**What the task asks:** Wherever "undisturbed" turns up in the entries, copy out the line that holds it.

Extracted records
===

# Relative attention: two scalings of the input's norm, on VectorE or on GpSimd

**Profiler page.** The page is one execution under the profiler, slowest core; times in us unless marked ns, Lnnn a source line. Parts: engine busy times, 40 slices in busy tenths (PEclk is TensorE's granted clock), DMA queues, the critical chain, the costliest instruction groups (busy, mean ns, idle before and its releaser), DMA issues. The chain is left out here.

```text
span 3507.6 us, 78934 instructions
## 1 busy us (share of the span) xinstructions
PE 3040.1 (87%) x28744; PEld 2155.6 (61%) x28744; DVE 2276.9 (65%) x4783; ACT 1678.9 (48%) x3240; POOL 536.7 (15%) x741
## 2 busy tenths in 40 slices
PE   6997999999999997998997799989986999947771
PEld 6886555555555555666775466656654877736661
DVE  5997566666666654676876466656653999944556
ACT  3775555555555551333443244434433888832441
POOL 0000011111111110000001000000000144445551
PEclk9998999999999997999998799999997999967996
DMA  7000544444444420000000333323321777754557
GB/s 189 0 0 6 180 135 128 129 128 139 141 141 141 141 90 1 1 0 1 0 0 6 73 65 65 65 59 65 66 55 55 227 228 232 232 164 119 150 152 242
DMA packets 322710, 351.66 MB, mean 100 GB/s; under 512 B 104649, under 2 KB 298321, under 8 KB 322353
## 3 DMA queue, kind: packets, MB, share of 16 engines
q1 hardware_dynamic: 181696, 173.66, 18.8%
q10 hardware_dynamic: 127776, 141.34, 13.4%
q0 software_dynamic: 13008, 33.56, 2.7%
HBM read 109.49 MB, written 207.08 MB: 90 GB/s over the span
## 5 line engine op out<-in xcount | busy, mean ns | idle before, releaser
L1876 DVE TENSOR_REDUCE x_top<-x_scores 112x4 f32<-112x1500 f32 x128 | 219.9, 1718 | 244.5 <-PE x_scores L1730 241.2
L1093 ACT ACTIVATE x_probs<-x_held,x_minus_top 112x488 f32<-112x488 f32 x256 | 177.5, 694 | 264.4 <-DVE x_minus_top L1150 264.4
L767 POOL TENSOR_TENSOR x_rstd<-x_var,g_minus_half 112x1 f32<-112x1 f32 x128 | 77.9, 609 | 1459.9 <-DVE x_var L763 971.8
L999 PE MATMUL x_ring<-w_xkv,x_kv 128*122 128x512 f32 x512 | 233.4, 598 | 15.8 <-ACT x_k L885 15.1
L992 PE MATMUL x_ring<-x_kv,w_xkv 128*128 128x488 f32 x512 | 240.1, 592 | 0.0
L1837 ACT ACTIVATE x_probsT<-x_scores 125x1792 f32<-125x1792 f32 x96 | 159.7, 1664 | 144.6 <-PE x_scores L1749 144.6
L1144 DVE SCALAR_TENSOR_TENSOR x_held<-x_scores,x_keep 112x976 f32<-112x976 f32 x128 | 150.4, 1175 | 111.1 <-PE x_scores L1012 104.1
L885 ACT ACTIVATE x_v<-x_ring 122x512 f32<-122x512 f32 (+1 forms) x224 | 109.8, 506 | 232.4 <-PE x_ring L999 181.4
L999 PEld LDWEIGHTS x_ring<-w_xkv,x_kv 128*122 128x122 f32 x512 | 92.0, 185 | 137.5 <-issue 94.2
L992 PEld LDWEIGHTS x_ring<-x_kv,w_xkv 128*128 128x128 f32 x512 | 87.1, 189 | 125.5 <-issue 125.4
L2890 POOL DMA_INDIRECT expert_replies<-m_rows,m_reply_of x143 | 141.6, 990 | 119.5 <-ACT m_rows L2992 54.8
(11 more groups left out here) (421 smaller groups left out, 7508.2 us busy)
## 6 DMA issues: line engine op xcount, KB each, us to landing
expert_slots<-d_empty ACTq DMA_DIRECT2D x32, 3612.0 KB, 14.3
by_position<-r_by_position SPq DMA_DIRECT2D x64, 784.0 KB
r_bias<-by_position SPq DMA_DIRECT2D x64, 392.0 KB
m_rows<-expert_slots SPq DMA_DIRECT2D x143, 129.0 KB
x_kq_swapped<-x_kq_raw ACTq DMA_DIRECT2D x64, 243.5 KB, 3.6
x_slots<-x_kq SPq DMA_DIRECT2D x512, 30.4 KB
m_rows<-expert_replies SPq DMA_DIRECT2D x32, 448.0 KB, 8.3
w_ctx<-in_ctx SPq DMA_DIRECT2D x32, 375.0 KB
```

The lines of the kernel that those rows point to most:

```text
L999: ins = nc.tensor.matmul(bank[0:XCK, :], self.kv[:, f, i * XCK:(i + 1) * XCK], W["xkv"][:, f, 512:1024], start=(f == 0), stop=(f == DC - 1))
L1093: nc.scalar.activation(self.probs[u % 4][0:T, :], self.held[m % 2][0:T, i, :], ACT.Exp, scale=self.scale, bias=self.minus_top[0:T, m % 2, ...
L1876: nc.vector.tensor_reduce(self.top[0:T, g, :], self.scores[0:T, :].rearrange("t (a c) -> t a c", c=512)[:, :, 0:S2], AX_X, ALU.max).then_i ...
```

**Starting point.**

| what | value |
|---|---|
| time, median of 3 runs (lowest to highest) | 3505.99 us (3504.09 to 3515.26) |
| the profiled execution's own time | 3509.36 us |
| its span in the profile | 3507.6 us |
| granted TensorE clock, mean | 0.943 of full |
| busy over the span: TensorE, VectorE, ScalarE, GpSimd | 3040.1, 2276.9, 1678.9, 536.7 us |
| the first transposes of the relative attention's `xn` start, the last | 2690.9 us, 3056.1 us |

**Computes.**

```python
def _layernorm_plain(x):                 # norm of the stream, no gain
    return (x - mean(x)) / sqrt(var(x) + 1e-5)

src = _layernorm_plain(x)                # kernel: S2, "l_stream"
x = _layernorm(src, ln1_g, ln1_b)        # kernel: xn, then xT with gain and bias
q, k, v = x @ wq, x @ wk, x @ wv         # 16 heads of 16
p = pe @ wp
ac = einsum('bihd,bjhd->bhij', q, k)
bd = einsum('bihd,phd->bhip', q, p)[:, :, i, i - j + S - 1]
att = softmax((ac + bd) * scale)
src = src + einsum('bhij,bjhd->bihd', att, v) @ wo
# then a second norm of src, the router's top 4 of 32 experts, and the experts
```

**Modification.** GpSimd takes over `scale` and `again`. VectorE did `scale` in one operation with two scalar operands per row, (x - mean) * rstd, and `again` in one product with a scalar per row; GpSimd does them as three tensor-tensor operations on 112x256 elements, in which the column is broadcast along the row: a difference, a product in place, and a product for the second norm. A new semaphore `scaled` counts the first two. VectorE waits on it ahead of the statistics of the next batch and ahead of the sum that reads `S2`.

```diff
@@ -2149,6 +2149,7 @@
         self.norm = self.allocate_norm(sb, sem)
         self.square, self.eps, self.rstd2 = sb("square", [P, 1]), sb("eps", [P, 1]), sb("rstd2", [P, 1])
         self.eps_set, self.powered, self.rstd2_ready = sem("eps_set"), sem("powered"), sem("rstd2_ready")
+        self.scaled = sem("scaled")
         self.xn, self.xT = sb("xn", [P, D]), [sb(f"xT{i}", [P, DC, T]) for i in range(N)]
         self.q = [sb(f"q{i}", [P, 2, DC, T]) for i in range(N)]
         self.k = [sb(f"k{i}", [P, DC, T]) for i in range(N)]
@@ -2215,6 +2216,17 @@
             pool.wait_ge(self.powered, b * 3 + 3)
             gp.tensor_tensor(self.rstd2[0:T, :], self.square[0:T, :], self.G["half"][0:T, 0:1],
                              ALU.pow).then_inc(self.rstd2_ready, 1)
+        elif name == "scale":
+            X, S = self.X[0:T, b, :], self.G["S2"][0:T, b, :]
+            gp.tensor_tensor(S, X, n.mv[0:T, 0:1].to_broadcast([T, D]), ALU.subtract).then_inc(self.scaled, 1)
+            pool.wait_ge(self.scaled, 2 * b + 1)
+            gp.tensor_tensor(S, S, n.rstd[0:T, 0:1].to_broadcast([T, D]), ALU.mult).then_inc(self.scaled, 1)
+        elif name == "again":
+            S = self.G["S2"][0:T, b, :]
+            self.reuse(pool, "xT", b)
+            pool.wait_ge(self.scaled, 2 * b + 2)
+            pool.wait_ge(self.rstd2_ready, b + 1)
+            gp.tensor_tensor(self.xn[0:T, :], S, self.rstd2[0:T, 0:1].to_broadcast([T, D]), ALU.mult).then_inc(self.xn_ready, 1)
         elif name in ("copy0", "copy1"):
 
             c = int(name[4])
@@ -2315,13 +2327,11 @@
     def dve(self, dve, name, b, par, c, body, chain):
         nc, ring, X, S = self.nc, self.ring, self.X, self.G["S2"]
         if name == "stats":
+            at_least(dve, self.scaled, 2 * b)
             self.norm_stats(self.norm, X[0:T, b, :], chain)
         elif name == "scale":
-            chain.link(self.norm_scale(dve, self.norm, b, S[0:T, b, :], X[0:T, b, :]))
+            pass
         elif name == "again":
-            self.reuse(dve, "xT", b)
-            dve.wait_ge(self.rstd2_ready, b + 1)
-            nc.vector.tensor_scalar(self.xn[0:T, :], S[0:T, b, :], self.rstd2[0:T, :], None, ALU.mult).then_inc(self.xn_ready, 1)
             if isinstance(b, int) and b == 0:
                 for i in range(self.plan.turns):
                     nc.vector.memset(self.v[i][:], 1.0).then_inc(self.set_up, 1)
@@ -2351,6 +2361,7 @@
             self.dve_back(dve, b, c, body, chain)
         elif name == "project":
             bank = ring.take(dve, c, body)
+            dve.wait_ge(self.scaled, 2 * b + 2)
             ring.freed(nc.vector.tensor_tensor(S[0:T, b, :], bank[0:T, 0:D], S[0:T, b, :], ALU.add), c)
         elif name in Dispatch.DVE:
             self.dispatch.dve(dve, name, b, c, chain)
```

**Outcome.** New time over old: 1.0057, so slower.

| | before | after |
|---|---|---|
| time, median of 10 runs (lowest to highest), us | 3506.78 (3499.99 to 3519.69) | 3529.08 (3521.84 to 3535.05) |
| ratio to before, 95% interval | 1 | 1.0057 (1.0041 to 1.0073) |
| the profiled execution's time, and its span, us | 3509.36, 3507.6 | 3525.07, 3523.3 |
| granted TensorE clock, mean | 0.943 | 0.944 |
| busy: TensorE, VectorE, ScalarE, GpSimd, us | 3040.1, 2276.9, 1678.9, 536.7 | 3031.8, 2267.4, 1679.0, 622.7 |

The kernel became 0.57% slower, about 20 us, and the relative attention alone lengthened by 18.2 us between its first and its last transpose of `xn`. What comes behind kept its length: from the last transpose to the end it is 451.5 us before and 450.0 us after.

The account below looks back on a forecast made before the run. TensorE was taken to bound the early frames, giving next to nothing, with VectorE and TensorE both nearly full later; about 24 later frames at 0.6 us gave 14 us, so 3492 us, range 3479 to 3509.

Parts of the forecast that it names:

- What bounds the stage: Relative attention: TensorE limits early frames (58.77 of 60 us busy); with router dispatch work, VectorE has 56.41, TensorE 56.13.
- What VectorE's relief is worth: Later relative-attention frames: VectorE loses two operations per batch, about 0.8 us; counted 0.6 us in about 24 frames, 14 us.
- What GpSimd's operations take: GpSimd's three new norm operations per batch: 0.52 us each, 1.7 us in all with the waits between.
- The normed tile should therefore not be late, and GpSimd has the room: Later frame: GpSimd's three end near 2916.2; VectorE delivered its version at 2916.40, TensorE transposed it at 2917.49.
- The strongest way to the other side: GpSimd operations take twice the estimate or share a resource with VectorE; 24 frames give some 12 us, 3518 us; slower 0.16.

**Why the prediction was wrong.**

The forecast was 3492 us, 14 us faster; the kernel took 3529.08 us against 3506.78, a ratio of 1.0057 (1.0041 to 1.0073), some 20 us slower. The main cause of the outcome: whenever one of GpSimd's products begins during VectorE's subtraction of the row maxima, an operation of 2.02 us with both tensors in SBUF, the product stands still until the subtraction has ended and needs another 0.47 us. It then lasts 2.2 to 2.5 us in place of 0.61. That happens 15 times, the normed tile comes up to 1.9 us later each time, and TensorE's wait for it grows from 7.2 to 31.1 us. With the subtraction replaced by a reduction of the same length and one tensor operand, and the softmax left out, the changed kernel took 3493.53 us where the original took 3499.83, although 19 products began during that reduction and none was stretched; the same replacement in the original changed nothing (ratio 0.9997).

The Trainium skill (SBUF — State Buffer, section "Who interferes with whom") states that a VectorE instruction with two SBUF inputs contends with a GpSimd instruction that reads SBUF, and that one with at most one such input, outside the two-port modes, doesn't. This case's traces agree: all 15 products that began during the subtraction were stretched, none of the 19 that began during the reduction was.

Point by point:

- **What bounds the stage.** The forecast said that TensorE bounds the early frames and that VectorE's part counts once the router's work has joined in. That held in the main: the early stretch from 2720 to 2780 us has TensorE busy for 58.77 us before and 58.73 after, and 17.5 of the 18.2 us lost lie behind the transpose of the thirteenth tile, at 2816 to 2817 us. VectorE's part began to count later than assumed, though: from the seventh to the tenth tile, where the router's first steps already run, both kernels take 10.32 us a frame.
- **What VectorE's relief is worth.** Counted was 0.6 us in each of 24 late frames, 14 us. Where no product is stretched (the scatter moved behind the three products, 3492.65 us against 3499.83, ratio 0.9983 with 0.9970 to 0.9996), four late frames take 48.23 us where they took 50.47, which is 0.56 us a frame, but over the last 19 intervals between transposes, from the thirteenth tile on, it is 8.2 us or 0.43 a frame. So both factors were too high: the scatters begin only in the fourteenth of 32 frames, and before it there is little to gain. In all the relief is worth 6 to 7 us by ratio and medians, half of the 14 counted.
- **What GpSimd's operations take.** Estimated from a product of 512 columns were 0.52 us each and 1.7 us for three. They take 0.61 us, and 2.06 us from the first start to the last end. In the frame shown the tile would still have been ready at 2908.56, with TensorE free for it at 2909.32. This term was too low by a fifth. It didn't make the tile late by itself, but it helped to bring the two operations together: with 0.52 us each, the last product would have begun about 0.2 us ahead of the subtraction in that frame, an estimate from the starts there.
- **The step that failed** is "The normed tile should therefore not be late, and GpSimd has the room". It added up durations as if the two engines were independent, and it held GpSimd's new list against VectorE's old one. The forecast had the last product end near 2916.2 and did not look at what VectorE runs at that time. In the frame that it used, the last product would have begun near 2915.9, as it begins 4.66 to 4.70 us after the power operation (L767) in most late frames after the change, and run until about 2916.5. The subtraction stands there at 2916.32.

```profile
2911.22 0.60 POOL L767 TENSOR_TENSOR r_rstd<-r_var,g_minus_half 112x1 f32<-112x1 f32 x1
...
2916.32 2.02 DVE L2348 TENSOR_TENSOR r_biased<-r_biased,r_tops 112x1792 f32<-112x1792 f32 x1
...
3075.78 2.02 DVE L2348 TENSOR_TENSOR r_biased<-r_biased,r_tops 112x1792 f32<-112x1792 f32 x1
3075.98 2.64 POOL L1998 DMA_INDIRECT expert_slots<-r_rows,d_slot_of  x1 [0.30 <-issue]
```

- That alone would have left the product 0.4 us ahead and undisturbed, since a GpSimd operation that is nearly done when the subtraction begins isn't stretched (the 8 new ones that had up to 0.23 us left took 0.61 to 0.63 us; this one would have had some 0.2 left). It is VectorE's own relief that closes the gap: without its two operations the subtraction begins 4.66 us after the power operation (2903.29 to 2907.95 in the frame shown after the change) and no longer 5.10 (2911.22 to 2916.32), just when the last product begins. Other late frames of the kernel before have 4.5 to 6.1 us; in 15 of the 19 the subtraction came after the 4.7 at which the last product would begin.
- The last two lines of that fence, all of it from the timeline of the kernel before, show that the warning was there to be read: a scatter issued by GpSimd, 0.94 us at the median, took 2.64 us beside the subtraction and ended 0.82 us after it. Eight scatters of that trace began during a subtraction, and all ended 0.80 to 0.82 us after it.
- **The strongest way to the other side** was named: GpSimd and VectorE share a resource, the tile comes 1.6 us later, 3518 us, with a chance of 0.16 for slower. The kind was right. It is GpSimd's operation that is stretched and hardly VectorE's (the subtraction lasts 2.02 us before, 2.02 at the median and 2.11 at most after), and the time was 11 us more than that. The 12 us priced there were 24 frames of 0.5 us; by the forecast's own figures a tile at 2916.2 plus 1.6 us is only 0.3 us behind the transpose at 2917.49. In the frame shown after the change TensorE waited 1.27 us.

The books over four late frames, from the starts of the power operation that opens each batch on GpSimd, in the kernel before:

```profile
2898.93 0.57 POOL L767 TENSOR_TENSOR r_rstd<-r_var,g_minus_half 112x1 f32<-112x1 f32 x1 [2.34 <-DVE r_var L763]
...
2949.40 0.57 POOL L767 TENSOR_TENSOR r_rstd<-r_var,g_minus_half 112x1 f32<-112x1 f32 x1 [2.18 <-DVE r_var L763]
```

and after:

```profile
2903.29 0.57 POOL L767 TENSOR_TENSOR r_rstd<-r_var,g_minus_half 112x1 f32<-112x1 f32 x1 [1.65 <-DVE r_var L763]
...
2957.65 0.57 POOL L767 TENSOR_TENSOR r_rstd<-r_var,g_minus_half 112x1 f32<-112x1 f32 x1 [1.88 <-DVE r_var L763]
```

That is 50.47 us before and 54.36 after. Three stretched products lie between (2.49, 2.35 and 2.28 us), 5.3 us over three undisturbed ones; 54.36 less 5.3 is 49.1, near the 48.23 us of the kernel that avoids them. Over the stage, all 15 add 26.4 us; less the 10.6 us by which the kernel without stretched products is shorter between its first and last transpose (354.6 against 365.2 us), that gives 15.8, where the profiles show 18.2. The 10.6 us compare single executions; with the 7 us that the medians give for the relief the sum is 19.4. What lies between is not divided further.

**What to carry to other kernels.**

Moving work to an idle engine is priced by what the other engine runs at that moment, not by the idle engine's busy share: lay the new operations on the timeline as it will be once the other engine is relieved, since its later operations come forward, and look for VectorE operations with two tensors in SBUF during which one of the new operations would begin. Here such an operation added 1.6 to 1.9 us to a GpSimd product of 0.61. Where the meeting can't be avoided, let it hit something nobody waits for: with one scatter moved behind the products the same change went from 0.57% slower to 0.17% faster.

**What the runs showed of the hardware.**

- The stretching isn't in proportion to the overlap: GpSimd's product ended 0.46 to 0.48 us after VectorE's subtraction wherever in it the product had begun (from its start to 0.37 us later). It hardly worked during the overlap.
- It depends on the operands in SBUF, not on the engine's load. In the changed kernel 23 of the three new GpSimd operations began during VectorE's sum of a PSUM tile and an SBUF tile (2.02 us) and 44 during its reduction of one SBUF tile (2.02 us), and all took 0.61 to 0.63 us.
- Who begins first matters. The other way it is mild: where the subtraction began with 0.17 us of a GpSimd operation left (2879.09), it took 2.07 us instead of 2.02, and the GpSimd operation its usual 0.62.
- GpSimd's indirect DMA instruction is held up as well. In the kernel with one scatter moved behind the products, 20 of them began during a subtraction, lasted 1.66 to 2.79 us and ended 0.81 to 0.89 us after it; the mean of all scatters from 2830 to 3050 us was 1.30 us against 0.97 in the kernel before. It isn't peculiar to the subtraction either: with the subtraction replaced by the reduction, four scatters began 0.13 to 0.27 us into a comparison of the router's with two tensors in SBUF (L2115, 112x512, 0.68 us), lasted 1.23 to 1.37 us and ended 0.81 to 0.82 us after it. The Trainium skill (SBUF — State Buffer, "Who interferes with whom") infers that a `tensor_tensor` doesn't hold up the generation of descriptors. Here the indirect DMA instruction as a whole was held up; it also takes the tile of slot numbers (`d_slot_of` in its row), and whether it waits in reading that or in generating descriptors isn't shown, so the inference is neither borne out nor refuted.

===

**Answer space:**
- That alone would have left the product 0.4 us ahead and undisturbed, since a GpSimd operation that is nearly done when the subtraction begins isn't stretched (the 8 new ones that had up to 0.23 us left took 0.61 to 0.63 us; this one would have had some 0.2 left). It is VectorE's own relief that closes the gap: without its two operations the subtraction begins 4.66 us after the power operation (2903.29 to 2907.95 in the frame shown after the change) and no longer 5.10 (2911.22 to 2916.32), just when the last product begins. Other late frames of the kernel before have 4.5 to 6.1 us; in 15 of the 19 the subtraction came after the 4.7 at which the last product would begin.
That is 50.47 us before and 54.36 after. Three stretched products lie between (2.49, 2.35 and 2.28 us), 5.3 us over three undisturbed ones; 54.36 less 5.3 is 49.1, near the 48.23 us of the kernel that avoids them. Over the stage, all 15 add 26.4 us; less the 10.6 us by which the kernel without stretched products is shorter between its first and last transpose (354.6 against 365.2 us), that gives 15.8, where the profiles show 18.2. The 10.6 us compare single executions; with the 7 us that the medians give for the relief the sum is 19.4. What lies between is not divided further.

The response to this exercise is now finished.